▶ **PROBLEM REQUIREMENTS**:
Exactly reproduce the data from its first line through the line with "0.5 us longer.", leaving out every line after it.

[Start of Attachment]

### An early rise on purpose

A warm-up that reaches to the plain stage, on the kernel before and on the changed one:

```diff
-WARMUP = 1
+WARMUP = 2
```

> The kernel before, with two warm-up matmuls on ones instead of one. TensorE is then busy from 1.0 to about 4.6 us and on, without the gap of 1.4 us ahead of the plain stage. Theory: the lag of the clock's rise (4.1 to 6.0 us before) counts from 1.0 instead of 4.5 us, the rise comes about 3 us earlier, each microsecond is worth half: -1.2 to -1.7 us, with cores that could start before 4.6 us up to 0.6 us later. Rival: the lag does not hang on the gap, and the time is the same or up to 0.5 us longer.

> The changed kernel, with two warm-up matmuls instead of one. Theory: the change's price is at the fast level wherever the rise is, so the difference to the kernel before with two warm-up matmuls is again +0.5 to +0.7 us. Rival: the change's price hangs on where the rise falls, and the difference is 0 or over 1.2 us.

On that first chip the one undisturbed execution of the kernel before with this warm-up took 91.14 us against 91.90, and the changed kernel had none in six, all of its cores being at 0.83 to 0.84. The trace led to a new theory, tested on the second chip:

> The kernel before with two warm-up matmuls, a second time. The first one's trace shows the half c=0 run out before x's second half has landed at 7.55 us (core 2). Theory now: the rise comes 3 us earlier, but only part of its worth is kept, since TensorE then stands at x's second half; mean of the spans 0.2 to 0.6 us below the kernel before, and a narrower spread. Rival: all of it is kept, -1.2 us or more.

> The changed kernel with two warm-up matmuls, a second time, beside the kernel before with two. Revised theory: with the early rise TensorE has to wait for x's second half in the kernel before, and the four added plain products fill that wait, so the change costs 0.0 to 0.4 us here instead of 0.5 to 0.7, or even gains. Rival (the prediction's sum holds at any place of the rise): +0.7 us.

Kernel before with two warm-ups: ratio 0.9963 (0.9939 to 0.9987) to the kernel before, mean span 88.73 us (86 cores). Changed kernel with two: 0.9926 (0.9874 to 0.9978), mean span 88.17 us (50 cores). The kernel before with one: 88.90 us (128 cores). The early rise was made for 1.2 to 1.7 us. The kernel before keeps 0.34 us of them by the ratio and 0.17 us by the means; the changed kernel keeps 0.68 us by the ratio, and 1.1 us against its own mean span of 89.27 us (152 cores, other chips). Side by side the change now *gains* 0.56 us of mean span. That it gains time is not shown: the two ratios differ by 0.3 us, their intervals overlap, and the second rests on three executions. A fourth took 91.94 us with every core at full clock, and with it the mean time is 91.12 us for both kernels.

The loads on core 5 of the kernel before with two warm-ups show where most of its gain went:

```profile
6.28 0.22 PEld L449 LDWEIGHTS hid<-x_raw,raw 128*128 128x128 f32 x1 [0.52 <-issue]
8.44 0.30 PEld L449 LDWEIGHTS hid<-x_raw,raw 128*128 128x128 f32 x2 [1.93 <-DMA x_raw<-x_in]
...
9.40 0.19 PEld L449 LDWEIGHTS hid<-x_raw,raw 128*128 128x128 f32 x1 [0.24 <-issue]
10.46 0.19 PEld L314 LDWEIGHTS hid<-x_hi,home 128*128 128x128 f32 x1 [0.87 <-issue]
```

[End of Attachment]

▶ **SOLUTION FOR THIS PROBLEM**:
### An early rise on purpose

A warm-up that reaches to the plain stage, on the kernel before and on the changed one:

```diff
-WARMUP = 1
+WARMUP = 2
```

> The kernel before, with two warm-up matmuls on ones instead of one. TensorE is then busy from 1.0 to about 4.6 us and on, without the gap of 1.4 us ahead of the plain stage. Theory: the lag of the clock's rise (4.1 to 6.0 us before) counts from 1.0 instead of 4.5 us, the rise comes about 3 us earlier, each microsecond is worth half: -1.2 to -1.7 us, with cores that could start before 4.6 us up to 0.6 us later. Rival: the lag does not hang on the gap, and the time is the same or up to 0.5 us longer.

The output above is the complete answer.